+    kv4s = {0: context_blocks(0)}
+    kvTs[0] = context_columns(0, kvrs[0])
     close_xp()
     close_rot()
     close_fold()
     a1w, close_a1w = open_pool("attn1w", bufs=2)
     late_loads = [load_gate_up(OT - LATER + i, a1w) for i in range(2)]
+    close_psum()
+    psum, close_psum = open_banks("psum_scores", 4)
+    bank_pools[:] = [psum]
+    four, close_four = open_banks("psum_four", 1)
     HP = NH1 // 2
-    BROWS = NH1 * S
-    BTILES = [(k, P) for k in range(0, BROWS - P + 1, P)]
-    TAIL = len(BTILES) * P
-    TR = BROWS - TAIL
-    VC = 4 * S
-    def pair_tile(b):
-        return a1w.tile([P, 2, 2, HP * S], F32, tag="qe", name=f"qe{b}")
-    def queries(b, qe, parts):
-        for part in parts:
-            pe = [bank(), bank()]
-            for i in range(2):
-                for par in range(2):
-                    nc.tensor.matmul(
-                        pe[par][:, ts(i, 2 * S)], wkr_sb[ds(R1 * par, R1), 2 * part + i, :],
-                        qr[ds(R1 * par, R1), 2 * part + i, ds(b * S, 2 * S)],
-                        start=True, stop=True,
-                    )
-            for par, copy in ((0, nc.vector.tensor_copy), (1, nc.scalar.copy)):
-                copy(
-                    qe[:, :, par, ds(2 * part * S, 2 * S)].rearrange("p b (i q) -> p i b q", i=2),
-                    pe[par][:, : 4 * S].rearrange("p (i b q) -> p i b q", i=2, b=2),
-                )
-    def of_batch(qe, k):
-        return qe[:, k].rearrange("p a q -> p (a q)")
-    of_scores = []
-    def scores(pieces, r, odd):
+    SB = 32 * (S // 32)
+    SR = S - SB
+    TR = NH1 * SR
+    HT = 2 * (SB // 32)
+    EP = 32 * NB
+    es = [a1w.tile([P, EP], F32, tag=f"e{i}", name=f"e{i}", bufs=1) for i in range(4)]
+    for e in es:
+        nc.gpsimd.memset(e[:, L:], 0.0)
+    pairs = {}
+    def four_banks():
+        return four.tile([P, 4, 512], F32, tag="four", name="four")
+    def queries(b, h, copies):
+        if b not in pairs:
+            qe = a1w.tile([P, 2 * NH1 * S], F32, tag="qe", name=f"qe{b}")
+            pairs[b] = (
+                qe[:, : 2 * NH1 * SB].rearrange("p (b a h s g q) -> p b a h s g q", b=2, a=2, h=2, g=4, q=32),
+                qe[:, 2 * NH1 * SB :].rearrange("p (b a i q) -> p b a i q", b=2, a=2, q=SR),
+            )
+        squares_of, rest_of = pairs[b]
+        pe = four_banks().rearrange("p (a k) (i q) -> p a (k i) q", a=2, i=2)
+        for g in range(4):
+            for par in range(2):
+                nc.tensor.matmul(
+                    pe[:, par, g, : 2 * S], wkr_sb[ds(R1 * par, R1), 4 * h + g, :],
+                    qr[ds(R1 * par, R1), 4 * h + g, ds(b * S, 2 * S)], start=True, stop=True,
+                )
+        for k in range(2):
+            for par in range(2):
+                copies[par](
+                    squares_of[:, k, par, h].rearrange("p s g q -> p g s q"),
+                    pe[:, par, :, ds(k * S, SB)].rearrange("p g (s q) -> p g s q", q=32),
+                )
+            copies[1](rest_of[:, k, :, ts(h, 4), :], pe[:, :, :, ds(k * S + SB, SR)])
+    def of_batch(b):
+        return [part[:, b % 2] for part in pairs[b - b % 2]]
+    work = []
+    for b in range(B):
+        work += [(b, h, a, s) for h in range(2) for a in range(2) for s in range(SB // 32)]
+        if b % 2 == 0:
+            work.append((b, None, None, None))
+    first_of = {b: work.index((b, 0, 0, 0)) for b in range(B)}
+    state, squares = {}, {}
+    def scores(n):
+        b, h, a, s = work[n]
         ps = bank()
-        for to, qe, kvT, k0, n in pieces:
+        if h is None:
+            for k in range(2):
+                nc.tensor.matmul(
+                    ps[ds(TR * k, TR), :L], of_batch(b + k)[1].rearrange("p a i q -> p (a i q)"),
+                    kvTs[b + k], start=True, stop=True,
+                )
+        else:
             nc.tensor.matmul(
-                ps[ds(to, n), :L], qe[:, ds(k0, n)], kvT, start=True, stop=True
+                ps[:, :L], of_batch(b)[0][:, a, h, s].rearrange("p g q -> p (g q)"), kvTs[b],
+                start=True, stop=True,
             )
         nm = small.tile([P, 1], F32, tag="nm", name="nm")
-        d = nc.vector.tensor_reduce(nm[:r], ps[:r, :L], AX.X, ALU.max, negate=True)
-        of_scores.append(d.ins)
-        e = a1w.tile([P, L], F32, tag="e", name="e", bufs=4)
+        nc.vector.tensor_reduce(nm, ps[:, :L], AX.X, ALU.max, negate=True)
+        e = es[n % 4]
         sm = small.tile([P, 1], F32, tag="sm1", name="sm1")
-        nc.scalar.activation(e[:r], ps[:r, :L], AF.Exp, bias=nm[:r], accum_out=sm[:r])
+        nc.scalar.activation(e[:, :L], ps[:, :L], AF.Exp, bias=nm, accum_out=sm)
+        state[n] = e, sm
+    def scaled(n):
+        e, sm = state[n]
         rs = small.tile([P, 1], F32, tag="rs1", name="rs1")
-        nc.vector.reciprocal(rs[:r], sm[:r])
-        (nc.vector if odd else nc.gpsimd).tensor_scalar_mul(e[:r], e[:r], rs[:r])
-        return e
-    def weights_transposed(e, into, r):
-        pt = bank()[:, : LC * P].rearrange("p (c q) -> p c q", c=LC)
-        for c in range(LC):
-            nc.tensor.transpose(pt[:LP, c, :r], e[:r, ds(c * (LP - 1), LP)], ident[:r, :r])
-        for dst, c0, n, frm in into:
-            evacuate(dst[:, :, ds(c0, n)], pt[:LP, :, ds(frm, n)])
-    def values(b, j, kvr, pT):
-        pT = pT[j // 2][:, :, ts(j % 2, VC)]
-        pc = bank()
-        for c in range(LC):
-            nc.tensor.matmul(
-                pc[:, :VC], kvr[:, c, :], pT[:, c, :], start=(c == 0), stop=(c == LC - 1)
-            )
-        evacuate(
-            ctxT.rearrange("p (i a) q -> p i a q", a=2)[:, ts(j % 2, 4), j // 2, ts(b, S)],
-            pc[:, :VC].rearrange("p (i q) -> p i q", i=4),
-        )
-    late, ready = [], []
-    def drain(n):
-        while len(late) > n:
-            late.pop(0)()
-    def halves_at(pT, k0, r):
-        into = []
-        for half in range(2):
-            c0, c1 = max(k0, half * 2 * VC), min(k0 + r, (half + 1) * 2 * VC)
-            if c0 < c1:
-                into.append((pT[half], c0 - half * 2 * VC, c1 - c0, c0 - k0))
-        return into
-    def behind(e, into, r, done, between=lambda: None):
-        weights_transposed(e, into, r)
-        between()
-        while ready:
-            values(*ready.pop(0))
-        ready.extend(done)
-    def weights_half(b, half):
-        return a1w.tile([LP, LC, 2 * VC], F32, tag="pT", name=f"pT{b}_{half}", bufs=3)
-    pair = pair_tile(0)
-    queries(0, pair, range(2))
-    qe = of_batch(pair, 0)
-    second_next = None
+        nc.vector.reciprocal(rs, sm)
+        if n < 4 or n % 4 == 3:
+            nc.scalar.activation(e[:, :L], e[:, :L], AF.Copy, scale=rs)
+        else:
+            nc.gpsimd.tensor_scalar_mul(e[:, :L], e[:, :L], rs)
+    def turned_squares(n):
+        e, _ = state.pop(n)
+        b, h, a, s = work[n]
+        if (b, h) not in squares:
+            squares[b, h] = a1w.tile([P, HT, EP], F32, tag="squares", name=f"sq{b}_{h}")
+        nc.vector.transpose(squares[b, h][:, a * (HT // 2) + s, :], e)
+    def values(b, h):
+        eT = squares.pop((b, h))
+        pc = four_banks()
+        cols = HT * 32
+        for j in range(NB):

※ ※ ※

→ **EXERCISE**: How many lines of the records contain the string "small"? Respond with the number alone.

→ **FINAL ANSWER**: 3